Start of Provided data
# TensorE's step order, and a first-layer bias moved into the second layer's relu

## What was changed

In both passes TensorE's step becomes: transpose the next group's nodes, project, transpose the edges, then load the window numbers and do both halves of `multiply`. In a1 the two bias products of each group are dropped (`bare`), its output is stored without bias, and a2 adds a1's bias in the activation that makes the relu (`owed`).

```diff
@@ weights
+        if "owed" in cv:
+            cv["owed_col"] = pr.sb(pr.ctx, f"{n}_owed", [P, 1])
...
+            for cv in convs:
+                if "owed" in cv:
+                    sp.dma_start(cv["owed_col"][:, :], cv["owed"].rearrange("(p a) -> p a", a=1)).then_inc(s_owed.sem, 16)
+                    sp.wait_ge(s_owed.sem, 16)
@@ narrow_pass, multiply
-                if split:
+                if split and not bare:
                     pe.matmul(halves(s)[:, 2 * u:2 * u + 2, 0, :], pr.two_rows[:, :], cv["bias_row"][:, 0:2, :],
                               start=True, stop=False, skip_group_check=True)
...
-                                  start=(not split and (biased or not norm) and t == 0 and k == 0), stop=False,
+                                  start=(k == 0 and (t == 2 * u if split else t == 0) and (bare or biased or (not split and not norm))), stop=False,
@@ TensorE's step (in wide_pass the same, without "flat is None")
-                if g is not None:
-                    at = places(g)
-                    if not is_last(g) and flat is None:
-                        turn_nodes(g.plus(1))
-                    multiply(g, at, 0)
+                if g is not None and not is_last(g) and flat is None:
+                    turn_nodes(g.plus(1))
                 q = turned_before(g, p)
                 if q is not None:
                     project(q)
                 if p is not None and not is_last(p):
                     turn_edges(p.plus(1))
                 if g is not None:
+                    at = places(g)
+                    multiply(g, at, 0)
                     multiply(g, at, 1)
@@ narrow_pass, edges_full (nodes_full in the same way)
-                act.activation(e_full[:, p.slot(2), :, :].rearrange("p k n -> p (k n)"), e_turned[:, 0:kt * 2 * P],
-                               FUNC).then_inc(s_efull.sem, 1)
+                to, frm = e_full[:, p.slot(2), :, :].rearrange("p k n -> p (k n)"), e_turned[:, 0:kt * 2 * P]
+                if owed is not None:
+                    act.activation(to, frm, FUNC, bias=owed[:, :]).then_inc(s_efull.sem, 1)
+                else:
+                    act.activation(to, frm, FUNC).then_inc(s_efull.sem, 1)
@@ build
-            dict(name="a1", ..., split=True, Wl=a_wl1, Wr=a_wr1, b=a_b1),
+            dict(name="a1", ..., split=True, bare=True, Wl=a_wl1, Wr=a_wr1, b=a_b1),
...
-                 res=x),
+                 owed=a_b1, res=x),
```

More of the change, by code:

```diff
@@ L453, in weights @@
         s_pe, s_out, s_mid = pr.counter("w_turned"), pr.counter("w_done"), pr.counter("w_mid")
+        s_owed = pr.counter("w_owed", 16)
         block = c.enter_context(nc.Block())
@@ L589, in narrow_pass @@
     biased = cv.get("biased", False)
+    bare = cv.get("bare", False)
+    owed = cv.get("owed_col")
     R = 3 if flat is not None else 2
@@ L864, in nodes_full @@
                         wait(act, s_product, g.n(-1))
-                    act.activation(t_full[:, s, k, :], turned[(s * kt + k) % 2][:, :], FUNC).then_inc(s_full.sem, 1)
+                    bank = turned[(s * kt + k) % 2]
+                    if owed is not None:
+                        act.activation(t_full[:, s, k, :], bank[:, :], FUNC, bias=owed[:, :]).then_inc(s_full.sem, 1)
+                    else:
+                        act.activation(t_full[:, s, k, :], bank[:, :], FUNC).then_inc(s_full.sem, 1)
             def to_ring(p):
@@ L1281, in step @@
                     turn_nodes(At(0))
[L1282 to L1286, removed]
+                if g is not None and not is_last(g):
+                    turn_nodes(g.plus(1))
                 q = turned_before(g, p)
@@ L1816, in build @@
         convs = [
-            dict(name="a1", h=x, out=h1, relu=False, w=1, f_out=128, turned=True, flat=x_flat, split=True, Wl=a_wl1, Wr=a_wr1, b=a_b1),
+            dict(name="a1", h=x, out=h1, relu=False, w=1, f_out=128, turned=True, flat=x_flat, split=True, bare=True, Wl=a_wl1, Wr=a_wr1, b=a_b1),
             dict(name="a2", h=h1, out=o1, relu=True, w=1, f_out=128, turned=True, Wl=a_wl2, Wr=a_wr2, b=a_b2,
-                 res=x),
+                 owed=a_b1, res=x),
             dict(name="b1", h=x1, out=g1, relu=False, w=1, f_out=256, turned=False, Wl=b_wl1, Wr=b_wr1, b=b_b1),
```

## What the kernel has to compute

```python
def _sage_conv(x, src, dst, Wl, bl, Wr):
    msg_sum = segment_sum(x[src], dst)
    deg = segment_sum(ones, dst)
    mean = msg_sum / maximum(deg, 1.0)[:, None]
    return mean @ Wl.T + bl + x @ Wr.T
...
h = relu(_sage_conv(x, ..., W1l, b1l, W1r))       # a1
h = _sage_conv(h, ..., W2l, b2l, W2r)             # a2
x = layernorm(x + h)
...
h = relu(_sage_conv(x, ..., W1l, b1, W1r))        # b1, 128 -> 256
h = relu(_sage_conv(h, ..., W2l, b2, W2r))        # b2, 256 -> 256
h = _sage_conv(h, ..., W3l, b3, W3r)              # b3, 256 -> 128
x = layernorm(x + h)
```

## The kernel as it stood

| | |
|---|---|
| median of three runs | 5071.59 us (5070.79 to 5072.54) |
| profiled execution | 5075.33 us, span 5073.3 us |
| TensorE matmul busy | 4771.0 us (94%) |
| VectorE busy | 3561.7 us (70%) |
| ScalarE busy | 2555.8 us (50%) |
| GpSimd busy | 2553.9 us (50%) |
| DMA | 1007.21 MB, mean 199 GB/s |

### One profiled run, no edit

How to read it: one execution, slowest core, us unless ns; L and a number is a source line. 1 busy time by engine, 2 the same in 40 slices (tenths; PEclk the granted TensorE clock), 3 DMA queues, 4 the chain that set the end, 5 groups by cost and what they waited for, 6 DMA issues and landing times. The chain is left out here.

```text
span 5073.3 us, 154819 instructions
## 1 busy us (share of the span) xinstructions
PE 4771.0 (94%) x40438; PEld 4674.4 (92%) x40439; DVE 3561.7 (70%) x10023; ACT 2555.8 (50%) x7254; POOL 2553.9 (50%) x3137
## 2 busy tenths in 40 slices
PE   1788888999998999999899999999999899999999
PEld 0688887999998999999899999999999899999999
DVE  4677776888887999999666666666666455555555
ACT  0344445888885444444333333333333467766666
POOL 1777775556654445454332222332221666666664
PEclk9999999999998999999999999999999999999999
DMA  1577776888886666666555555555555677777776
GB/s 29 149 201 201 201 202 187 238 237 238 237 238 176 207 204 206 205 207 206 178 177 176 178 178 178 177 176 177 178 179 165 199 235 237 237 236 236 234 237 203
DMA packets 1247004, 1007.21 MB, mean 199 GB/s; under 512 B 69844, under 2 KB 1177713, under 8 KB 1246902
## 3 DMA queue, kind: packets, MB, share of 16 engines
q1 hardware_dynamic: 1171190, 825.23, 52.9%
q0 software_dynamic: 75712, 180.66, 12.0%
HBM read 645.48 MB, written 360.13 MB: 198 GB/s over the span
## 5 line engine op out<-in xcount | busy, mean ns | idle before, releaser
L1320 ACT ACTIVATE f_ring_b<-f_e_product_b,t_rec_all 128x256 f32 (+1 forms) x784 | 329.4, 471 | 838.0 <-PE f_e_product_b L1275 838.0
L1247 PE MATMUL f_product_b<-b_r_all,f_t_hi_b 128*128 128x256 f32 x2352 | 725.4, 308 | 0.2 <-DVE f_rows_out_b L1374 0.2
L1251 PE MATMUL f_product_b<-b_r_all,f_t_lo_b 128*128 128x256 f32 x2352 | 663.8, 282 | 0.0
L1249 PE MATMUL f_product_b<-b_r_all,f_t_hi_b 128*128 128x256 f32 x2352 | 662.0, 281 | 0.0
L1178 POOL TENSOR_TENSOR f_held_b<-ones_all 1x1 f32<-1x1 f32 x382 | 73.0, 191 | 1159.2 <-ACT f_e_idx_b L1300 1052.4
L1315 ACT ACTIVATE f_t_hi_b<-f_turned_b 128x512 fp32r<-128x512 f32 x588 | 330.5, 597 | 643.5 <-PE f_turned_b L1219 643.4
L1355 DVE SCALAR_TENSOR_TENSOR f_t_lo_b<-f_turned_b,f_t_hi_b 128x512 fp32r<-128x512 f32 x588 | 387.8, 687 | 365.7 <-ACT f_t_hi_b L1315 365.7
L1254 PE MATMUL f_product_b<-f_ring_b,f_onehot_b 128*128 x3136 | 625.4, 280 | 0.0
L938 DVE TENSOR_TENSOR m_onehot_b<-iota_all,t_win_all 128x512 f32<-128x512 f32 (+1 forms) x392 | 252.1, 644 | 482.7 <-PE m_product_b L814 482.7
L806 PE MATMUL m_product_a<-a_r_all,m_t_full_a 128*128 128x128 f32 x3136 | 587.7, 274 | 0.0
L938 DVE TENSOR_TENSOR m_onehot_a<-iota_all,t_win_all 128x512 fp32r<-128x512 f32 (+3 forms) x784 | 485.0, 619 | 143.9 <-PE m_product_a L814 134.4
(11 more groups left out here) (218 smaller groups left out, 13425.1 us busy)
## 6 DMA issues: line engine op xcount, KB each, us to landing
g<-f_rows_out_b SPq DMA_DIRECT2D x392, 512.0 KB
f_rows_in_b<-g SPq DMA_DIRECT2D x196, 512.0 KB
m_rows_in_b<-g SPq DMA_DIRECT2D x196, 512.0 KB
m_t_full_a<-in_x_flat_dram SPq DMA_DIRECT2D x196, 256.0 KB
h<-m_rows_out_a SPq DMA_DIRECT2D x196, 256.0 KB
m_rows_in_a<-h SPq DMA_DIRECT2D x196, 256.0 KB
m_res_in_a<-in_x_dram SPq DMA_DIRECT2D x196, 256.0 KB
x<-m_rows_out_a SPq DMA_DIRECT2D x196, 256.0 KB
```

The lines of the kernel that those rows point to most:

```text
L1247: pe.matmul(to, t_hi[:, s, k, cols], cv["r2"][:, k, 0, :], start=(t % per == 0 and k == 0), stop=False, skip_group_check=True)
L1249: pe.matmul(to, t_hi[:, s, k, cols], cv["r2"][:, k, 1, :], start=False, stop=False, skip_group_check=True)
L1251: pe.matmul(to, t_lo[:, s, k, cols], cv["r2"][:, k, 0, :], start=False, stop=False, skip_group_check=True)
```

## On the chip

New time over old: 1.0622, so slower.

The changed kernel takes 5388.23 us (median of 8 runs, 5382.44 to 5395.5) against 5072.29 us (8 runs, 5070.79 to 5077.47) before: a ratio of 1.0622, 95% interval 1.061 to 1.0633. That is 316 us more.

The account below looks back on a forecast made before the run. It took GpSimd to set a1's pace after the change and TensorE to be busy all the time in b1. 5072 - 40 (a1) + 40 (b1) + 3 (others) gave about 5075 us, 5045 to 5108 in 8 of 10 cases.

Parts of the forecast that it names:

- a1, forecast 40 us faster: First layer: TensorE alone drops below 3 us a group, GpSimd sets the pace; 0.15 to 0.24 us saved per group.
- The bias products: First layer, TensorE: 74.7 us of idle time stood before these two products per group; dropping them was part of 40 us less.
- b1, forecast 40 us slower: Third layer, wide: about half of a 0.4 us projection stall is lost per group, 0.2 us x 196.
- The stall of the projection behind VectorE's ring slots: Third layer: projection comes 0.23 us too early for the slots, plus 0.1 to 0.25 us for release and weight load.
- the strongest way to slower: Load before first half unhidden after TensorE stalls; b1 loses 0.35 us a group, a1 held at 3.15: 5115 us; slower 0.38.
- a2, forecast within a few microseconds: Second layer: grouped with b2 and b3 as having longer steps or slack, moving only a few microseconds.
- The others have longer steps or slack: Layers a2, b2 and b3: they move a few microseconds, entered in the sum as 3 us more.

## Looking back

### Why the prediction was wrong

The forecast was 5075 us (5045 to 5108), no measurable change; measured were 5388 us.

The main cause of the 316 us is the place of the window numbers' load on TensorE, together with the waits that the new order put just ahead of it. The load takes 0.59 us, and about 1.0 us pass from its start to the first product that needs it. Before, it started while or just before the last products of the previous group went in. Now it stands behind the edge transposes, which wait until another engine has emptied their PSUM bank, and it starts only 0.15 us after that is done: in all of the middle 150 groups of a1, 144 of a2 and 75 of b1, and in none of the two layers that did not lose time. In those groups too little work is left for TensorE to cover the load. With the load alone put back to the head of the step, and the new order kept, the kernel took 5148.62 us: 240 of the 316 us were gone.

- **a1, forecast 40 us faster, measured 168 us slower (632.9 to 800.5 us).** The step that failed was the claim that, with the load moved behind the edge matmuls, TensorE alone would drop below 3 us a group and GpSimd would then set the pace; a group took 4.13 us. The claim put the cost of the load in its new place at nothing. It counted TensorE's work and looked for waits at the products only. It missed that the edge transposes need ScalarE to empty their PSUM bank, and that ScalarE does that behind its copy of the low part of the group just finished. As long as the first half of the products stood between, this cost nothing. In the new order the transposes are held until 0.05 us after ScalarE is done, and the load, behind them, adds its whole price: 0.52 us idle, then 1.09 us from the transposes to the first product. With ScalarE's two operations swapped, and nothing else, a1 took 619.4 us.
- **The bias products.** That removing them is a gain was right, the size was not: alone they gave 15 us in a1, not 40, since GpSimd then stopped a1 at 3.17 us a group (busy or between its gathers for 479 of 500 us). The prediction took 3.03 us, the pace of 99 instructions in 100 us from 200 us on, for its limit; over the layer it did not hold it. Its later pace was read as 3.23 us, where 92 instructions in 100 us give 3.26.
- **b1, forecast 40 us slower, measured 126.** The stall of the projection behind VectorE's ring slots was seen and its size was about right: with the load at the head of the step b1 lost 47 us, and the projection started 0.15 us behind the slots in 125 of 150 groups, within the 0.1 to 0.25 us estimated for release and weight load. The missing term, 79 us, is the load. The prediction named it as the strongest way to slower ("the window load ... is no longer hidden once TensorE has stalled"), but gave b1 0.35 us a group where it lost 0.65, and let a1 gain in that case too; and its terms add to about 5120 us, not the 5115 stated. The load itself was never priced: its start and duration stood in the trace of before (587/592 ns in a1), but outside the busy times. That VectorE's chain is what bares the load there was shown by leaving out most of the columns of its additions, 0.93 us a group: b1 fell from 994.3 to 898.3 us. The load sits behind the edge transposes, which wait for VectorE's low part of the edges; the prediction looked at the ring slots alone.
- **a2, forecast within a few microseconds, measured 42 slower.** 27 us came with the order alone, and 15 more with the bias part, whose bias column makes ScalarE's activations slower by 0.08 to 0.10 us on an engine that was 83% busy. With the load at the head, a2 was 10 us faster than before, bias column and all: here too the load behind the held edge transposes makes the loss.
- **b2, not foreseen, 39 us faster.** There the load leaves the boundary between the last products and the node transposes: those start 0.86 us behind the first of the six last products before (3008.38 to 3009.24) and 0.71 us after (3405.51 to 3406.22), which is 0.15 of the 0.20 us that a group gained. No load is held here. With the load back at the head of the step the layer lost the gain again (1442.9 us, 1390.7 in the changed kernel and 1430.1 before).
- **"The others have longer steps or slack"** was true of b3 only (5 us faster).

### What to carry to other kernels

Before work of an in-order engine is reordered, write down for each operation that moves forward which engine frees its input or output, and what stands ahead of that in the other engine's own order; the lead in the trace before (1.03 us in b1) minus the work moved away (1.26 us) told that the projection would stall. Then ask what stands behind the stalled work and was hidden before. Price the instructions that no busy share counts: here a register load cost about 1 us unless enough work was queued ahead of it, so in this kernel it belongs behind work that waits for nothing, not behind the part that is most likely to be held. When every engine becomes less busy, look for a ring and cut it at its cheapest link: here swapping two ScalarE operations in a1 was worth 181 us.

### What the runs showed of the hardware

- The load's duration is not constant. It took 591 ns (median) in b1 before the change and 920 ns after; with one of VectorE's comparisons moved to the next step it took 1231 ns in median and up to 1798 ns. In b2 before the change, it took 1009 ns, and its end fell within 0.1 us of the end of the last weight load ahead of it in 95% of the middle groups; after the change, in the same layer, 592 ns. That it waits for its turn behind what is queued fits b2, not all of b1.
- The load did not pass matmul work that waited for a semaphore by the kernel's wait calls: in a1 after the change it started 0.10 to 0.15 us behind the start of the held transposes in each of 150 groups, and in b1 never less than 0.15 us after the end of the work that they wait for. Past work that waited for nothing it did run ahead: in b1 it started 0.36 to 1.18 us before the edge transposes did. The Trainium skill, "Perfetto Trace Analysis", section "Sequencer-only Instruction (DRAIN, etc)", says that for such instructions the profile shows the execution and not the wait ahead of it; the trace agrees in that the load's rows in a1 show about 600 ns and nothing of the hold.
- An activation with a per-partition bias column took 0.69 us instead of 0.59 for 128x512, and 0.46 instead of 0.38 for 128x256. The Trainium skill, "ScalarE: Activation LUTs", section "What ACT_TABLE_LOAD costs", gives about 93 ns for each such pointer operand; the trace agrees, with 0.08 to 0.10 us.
End of Provided data
(Exercise details)
Search the data above for the string "steps". Report every line where it is found.

(Exercise output)
- a2, forecast within a few microseconds: Second layer: grouped with b2 and b3 as having longer steps or slack, moving only a few microseconds.
- The others have longer steps or slack: Layers a2, b2 and b3: they move a few microseconds, entered in the sum as 3 us more.
- **"The others have longer steps or slack"** was true of b3 only (5 us faster).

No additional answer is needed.